Now, let's try to visualize the properties of these four groups with respect to all the numeric variables in the data.

In [23]:
all_col = data_air_pol_scaled.columns[:-4].tolist()

plt.figure(figsize = (30, 50))

for i, variable in enumerate(all_col):
    plt.subplot(8, 3, i + 1)
    
    sns.boxplot(y=data_air_pol_scaled[variable], x=data_air_pol_tsne['groups'])
    
    plt.tight_layout()
    
    plt.title(variable)

plt.show()

Observations:

  • There are four groups in the data. Each group has a different set of characteristics.

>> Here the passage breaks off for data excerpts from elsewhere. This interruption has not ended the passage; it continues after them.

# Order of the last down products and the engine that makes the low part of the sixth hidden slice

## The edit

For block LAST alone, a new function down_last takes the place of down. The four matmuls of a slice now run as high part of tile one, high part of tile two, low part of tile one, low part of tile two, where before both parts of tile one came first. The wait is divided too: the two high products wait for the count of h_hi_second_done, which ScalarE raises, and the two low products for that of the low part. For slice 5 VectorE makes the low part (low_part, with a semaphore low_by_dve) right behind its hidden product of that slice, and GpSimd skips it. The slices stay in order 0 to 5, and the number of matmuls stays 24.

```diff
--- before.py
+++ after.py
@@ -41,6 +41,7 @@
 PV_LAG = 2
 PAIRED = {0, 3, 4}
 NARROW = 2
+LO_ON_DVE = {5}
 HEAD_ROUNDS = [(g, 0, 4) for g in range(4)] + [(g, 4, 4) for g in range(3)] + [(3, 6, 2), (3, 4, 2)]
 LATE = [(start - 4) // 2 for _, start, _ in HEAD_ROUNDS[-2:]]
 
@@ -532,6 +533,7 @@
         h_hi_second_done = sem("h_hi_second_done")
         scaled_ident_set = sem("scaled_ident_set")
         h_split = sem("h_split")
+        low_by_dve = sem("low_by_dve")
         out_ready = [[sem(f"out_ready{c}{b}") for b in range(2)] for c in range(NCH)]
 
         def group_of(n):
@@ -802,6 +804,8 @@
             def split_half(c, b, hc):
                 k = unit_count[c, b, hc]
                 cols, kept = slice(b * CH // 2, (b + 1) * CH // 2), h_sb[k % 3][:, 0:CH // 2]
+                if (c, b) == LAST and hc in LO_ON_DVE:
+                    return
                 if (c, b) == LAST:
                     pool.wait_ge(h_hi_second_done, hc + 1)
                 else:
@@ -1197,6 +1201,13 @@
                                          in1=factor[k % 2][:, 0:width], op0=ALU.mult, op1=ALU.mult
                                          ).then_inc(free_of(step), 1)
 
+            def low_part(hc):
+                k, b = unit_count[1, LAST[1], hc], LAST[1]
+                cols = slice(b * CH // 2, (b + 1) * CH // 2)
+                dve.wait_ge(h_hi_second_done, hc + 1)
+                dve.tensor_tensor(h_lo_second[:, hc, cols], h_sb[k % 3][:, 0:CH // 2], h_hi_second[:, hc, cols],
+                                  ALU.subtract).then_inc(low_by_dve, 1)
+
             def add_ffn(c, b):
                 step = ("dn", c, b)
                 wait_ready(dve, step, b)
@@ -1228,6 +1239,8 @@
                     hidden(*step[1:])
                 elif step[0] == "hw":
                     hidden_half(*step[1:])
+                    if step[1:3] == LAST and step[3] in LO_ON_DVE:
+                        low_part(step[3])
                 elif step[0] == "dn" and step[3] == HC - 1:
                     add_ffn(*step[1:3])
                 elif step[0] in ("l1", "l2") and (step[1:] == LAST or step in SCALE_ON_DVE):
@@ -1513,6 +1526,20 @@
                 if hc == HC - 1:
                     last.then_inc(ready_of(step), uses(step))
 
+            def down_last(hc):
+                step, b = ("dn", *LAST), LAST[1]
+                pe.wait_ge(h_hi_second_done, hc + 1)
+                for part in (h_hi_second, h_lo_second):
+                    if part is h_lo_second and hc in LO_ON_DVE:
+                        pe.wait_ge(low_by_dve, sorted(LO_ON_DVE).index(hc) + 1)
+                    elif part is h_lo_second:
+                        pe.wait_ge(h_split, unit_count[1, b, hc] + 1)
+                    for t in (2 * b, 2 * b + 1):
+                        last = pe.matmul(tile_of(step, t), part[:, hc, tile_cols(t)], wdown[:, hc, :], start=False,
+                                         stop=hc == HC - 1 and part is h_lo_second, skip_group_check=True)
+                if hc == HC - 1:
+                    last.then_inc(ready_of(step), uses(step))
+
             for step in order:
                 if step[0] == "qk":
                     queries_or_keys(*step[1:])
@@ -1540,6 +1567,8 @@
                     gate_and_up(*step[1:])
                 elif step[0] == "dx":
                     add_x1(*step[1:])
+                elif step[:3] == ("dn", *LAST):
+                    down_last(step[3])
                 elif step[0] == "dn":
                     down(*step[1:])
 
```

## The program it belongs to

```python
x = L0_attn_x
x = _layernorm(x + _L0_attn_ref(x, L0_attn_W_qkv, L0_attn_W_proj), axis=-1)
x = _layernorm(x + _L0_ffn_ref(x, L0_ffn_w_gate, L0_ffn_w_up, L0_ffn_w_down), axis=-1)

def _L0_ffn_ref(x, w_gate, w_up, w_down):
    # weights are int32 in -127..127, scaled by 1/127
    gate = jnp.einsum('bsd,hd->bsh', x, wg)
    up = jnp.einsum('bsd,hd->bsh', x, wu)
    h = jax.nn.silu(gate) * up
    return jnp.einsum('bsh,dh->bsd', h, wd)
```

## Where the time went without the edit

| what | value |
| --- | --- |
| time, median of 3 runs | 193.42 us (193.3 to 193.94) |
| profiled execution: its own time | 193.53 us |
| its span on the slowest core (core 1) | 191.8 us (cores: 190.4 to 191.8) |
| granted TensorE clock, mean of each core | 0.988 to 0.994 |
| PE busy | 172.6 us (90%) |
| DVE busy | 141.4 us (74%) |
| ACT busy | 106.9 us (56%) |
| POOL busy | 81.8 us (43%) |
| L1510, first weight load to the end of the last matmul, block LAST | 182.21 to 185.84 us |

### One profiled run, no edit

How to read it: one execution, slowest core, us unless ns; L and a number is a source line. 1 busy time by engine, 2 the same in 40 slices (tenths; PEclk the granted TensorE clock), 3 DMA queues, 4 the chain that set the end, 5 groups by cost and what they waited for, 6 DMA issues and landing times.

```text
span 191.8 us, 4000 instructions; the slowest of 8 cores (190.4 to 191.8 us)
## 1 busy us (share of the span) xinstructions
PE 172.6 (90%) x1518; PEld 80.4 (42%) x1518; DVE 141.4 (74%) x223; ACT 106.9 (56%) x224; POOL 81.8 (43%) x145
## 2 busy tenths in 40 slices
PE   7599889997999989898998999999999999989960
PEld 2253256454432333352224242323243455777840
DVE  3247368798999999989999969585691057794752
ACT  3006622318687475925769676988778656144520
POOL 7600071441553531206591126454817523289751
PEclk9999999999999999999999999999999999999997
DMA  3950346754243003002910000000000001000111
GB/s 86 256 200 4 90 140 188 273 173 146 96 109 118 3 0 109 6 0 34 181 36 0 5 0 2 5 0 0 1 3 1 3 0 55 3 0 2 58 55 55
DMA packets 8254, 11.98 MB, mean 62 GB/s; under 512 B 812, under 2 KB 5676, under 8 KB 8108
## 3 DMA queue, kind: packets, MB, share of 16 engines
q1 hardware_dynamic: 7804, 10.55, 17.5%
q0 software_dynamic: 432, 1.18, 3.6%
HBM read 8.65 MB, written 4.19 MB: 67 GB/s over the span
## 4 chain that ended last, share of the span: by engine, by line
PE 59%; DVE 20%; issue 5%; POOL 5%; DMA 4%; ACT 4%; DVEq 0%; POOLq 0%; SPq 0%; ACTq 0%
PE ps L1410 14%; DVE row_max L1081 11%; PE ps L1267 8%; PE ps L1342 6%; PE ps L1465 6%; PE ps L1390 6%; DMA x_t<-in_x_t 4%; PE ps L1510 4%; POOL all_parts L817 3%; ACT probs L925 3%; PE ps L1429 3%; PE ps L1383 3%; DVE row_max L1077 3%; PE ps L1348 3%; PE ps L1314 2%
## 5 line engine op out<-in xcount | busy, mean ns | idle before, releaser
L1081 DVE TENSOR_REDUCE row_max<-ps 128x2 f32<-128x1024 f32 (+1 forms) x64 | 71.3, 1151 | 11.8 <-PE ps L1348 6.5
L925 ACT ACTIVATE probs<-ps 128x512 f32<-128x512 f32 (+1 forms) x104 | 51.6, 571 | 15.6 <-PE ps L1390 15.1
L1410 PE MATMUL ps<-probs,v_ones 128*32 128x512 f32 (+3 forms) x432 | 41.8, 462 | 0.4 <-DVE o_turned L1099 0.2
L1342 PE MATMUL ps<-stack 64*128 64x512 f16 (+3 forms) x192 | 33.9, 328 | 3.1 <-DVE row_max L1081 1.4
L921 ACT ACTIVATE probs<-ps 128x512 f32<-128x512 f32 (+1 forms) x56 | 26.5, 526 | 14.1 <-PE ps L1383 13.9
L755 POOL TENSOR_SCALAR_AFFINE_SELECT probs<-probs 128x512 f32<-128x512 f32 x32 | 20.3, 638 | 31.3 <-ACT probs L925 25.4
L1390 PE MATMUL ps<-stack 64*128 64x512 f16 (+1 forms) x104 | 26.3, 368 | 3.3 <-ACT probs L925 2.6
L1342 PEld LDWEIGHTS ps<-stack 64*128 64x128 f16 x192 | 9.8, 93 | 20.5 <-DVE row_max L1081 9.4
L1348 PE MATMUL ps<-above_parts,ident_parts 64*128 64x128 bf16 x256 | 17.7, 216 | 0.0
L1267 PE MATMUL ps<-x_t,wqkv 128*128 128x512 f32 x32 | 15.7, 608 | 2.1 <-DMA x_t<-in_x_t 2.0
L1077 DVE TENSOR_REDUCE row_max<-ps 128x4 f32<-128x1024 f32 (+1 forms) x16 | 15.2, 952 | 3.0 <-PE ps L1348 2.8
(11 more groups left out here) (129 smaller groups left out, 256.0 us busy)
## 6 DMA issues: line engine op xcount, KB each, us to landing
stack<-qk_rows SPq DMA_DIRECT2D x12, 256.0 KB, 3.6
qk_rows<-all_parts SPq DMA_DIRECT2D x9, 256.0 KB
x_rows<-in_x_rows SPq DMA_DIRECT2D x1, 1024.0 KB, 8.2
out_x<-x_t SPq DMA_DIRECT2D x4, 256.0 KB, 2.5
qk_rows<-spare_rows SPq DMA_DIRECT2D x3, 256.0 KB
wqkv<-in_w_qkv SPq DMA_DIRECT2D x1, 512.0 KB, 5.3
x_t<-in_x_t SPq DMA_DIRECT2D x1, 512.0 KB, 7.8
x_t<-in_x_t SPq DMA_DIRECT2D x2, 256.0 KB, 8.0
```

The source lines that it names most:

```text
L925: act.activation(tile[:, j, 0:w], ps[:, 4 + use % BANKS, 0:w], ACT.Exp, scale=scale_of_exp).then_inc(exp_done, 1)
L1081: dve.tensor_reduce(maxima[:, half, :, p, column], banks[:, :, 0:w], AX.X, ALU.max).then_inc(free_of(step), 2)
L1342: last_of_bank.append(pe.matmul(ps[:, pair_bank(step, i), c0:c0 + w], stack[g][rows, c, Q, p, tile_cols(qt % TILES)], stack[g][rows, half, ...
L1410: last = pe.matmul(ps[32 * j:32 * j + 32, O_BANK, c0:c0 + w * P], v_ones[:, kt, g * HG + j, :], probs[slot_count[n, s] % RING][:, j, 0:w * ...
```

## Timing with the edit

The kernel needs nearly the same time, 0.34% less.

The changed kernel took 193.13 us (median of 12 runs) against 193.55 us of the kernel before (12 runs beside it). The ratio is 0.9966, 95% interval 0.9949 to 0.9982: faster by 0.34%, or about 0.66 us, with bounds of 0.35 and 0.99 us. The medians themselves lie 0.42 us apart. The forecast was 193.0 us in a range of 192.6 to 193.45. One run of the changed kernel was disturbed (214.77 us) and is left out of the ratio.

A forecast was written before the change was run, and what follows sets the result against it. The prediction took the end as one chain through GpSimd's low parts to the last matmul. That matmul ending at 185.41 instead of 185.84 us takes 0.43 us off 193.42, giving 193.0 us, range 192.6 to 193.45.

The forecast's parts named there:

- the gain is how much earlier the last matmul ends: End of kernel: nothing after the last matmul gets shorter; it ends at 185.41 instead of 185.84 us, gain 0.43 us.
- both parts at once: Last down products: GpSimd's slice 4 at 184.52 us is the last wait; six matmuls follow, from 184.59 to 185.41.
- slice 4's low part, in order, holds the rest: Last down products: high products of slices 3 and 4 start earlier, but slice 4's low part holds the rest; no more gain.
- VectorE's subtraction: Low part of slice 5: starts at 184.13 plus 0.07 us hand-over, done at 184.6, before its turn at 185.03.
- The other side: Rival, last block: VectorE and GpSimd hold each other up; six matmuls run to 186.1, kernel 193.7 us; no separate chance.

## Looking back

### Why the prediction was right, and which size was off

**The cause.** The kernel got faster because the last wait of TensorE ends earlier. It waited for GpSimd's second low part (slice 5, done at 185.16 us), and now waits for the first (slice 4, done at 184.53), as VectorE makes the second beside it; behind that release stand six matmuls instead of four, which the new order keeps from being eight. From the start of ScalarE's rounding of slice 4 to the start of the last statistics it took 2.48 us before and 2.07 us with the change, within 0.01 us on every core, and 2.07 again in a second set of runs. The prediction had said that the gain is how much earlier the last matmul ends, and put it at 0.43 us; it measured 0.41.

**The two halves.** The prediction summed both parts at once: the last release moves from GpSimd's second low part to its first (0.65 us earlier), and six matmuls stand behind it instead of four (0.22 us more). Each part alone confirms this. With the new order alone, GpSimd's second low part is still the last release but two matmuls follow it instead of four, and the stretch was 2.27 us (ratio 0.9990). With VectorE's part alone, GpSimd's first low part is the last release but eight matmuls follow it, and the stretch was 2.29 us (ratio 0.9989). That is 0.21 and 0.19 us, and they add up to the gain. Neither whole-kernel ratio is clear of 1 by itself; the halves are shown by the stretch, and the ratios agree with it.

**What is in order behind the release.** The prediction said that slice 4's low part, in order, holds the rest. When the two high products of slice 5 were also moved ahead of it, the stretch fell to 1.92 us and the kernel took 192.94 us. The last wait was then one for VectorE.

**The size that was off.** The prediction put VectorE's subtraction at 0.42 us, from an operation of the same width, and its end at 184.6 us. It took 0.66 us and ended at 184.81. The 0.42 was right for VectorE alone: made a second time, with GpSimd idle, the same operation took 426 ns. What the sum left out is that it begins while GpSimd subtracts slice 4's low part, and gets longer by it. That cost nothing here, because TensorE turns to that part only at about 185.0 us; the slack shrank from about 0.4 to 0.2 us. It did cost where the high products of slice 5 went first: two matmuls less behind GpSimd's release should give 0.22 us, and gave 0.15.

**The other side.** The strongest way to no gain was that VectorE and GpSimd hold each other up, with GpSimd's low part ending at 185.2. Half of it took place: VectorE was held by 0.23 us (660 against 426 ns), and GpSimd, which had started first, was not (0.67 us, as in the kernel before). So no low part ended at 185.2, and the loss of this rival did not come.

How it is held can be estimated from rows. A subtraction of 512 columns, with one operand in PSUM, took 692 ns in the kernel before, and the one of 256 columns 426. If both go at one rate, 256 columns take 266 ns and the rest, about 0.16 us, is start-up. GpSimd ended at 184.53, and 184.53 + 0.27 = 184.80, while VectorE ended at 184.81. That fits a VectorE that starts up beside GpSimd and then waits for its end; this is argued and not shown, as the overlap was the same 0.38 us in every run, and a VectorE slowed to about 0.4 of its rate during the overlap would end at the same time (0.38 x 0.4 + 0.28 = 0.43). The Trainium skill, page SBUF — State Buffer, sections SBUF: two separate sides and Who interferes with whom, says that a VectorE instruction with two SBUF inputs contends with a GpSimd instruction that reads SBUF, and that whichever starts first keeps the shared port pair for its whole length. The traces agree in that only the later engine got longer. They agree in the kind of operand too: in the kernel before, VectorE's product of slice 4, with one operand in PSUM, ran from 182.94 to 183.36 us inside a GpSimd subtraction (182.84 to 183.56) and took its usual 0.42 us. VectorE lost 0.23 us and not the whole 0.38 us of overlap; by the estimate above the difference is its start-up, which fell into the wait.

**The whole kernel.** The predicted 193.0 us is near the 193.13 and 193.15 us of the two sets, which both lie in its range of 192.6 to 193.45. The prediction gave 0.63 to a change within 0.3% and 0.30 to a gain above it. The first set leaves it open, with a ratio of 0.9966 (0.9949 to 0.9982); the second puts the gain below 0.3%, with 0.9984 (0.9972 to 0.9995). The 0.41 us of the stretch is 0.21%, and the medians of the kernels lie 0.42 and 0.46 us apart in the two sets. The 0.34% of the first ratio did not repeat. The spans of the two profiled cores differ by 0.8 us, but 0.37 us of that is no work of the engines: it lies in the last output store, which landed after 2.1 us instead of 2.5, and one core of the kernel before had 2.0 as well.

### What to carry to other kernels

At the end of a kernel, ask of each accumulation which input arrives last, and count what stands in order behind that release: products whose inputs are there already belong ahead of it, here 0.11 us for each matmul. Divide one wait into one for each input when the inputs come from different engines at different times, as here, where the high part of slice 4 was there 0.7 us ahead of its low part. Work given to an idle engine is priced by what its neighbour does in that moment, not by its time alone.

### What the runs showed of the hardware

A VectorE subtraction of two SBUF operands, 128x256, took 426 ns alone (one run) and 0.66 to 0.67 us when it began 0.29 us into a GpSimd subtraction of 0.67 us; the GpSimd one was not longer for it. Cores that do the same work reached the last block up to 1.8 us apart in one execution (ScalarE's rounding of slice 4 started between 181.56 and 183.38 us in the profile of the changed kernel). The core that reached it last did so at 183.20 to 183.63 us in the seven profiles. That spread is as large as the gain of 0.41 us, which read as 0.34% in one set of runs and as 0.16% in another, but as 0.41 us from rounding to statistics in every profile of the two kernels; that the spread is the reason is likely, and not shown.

  • Group 1 represents hot and humid areas. As there is less variability in the pressure, the wind speed is low. Higher humidity is an indication of rain which has the potential to wash away atmospheric pollution, resulting in low levels of pollutants - fine particulate matter and hydrocarbons.

  • Group 2 represents areas with medium humidity and temperature with low pressure and wind speed. The level of pollutants is medium. These might be developing urban areas where the Ozone (O3) concentration is medium to high, resulting in comparatively higher solar radiation.

  • Group 3 is the largest and represents low-humidity and high-temperature areas. As the variability in pressure is high, the wind speed is high. If the wind is blowing towards an urban area from an industrial area then pollution levels are likely to be higher in the town or city than if the air is blowing from another direction, for example, open farmland. These might be developed urban areas as they have the highest level of Ozone pollutant and solar radiation, which could be a result of pollutants emitted by cars, power plants, etc.

  • Group 4 represents industrial areas as it has a very high concentration of hydrocarbons, which are generally a result of fuel combustion. These areas have a high level of fine particulate matter and other pollutants. As there is less variability in air pressure, the wind speed is low.